Host innate immune defences play a critical role in restricting the intracellular propagation and pathogenesis of invading viral pathogens. Here we show that the
histone H3.3 chaperone HIRA (
histone cell cycle regulator) associates with promyelocytic leukaemia nuclear bodies (PML-NBs) to stimulate the induction of innate immune defences against herpes simplex virus 1 (HSV-1)

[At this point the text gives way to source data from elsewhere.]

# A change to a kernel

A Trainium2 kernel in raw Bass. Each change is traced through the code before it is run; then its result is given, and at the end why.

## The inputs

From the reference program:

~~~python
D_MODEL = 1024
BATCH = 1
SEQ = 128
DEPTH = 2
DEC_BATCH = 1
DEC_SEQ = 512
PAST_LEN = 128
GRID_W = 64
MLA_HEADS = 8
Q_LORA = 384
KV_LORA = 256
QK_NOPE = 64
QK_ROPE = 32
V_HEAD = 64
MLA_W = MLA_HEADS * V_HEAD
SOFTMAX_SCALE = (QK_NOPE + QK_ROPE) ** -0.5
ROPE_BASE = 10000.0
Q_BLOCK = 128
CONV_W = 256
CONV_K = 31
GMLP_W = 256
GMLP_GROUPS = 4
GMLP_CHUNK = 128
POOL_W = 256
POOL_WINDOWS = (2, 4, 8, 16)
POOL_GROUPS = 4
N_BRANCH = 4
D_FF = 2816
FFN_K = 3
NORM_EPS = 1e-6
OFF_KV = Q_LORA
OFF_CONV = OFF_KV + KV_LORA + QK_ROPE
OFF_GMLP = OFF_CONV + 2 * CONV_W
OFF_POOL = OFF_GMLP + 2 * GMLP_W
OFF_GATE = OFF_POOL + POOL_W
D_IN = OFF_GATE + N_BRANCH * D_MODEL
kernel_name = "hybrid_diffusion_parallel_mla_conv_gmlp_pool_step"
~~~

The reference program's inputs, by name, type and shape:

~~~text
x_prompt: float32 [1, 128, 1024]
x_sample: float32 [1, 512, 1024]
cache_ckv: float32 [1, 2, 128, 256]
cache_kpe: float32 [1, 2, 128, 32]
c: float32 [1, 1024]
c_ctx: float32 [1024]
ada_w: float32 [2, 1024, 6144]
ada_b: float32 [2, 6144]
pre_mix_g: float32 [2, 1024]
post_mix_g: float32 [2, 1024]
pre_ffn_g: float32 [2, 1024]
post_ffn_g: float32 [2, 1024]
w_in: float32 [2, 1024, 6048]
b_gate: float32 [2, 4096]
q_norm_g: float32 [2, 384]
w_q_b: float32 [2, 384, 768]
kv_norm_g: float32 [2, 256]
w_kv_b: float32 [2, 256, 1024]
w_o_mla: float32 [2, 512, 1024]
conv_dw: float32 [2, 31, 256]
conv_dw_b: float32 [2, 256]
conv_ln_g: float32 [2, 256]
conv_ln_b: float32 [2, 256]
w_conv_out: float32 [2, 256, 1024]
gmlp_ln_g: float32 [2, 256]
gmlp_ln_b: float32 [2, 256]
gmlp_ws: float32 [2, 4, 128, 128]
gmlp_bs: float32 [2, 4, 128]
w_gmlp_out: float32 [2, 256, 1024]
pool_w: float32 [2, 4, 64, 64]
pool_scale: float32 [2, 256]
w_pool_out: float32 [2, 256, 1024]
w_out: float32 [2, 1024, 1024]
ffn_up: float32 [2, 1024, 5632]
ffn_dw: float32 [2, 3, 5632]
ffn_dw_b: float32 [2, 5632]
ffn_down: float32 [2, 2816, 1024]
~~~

infection. Following the activation of innate immune signalling, HIRA localized at PML-NBs in a Janus-Associated
Kinase (JAK),
Cyclin Dependent Kinase (CDK), and Sp100-dependent manner.
RNA-seq analysis revealed that HIRA promoted the transcriptional upregulation of a broad repertoire of host genes that regulate innate immunity to HSV-1
infection, including those involved in MHC-
I antigen presentation,
cytokine signalling, and
interferon stimulated gene (ISG) expression. ChIP-seq analysis revealed that PML, the principle scaffolding
protein of PML-NBs, was required for the enrichment of HIRA onto ISGs, identifying a role for PML in the HIRA-dependent regulation of innate immunity to
virus infection. Our data identifies independent roles for HIRA in the intrinsic silencing of viral gene expression and the induction of innate immune defences to restrict the initiation and propagation of HSV-1
infection, respectively. These intracellular host defences are antagonized by the HSV-1
ubiquitin ligase ICP0, which disrupts the stable recruitment of HIRA to infecting viral genomes and PML-NBs at spatiotemporally distinct phases of
infection. Our study highlights the importance of
histone chaperones to regulate multiple phases of intracellular immunity to
virus infection, findings that are likely to be highly pertinent in the cellular restriction of many clinically important viral pathogens.